Mayb wen science develops a pill 2 get shotta addiction an prevent the kik of drugs, we can get ova it..but it aint..not for a long time ne way... till then we havta discuss the alternative of state run legalisation an control....

Not sayin it wud b gr8..but am sayin it hasta b betta than we hav now...

the mage
Nov 30, 2007, 11:25 AM
here my fact v/s your facts...
AS I said be your own judge...

http://www.medicalmarijuanainformation.com/precautions/longtermfx.php


for the non link jumpers this site debunks the cancer crap.

Skater Boy
Nov 30, 2007, 11:32 AM
Don think society is reddy yet eitha hun.. but it shud b discussin it an seriously too.... how many more lives havta b ruined..how many more peeps havta die.. how much more dus the shitbags who supply and deal in drugs havta make by providin dangerous badly cut shite, spliced wiv dangerous shit before we reely begin 2 get 2 grips wiv the problem. Them bein banned aint workin ...more an more kids..an more an more peeps r gettin hooked an killin themselves cos they r illegal... illegality aint workin cept for the bastards who flood the streets wiv crap... time 2 seriously consider the alternative..don like it ne more than u dus prob Skater...scares me an hates the thot..but not so scared as not 2 know the drug prob is gonna get much much worse, the bad guys r gonna get much much richer, more an more lives will b ruined and deaths caused cos society jus cant c the alternative is a much much lesser evil than the 1 we have now.

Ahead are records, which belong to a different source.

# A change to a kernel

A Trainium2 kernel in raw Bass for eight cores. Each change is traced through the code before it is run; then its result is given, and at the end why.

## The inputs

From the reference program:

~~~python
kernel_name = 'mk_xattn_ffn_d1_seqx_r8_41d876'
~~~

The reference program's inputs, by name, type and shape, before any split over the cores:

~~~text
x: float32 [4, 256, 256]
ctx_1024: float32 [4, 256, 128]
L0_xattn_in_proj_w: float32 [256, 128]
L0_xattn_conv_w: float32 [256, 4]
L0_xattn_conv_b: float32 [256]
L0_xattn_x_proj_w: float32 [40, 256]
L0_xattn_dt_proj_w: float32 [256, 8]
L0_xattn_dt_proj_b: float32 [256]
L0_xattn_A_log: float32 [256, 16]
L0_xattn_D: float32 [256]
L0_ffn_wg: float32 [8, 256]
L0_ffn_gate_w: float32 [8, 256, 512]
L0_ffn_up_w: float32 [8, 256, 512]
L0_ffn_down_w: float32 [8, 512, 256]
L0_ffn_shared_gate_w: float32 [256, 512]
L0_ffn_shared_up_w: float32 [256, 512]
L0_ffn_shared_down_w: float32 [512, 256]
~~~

Mayb wen science develops a pill 2 get shotta addiction an prevent the kik of drugs, we can get ova it..but it aint..not for a long time ne way... till then we havta discuss the alternative of state run legalisation an control....

Not sayin it wud b gr8..but am sayin it hasta b betta than we hav now...

Wow, a society where Crystal Meth and Freebase Crack are legal to buy over the counter at your local liquor store... That DOES sounds scary to me!

And IMO the main change would be that instead of the current drug-dealers making the money, it would be some fat old guy in a suit... just like the owners of the tobacco and alcohol industries do at present. tbh I'm not sure there's much difference between the two, other than that one is more strictly governed by regulations... so I suppose if it means tighter regulation, then there might be some hope for improvement.

darkeyes
Nov 30, 2007, 1:35 PM
Skater hun..thinkin as me dus ere is as hard in sum ways for me as ne 1 else..cos me has a personal interest ere.. jus me c's the crackheads on the strets an gets bothad by em..c's the misery its caused..an the bastards that ecourage it tootle round as if they own the world...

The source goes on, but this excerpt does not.